I finally found the bar where my acquaintance’s band were doing their soundcheck. It turned out I’d drunkenly ridden along with them to Philly and arrived passed out in their car. They’d just left me there to nearly suffocate in the airless, boiling-hot interior of the tiny vehicle. I got on a pay phone and called Fleming in the studio.
“Where the fuck are you, Lanegan? It’s your night in here! Get on the fucking train and get your ass to the studio!”
He was pissed off for sure, but the hungover performances I gave that night delighted him to the point that he proclaimed them to be “the greatest vocals you’ve ever done! Guaran-fucking-teed!”
When we finished recording, we turned the record over to mix specialist Andy Wallace, the same man who’d mixed Nevermind. When it was done, I thought, There—we finally made a good record.
Back in Seattle, I got a frantic call from Pfeifer.
“You have to take a cassette of ‘Nearly Lost You’ to a hotel downtown and give it to Pearl Jam’s A&R guy Michael Goldstone right now!”
“What the fuck for? What’s he got to do with us?”
Bob went on to explain that Sony was putting out the soundtrack to a movie called Singles based on the Seattle music scene and “every Seattle band is on it but you guys!”
“Who gives a fuck? That sounds incredibly lame to me,” I replied.
“Don’t you get it? They’re trying to fuck us! Every Seattle band on Sony and several others but not you? And you’re part of Sony! It’s an intentional fuckover!”
“From who, Bob?”
“I don’t know, but I refuse to let it happen. Now get your ass down there with that cassette!”

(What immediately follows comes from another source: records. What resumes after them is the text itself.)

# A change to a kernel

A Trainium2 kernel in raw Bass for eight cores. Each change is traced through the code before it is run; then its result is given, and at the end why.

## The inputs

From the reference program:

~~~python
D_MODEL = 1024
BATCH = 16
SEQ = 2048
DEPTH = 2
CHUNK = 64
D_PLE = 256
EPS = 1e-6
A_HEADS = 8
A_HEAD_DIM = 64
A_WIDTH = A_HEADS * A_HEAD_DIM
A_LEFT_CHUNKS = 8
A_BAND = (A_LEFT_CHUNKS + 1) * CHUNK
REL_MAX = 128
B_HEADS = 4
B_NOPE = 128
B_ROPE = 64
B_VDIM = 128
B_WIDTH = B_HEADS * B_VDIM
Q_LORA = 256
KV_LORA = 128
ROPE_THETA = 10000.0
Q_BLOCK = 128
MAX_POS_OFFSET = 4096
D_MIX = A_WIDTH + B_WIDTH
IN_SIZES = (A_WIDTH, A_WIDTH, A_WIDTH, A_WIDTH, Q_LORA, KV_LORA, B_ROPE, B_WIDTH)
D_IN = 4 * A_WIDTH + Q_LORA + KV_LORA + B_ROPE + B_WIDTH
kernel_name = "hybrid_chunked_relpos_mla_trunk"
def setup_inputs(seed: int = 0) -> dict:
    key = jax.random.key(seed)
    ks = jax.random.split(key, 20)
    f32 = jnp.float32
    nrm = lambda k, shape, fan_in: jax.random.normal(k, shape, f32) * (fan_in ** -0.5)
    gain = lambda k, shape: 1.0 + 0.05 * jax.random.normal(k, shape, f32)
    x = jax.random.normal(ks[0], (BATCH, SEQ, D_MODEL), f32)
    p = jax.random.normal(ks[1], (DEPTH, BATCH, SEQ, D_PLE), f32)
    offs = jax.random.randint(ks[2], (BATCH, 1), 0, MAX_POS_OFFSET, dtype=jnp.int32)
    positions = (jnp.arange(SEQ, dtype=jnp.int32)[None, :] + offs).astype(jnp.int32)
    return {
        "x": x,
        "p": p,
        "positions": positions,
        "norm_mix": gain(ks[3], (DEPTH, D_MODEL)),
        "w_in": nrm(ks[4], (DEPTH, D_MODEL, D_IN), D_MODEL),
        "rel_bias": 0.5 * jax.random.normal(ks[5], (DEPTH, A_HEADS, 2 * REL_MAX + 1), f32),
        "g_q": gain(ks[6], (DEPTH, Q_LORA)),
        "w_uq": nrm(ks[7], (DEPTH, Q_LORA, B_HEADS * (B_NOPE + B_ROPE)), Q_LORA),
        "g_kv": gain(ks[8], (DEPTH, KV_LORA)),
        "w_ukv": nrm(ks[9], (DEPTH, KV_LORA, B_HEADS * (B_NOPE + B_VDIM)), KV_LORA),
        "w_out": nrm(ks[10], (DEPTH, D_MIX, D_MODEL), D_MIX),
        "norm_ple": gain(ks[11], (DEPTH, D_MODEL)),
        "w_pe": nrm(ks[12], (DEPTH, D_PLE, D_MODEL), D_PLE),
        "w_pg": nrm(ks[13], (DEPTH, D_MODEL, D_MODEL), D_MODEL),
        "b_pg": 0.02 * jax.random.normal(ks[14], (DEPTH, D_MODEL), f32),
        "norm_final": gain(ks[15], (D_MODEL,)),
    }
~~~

Pissed off that I had to be the ambassador as well as messenger boy for the band (especially for something I considered to be weak as fuck), I nonetheless walked over to the hotel, not far from my apartment. I walked up to the counter and asked them to call Goldstone’s room, a further humiliation because Bob had insisted, “You do not leave it at the counter! You put it into his fucking hands personally!”
When he came down to the lobby, Goldstone smiled and introduced himself as Goldie. We shook hands and he thanked me but then he asked, “Are you okay? You look like you’re in a terrible mood.”
The idea that I had to pitch something to my own record company was sitting very poorly with me. My uncontrolled displeasure must have been written all over my face.
“I’ll be honest with you, man. Bob seems to think we’re being intentionally fucked over by someone who wants to keep us off this soundtrack, and it’s something I personally couldn’t give a damn about. I’m embarrassed that I’m the one who was forced to come down here, hat in hand, and beg for something I don’t even care about. It sounds totally cheesy to me.”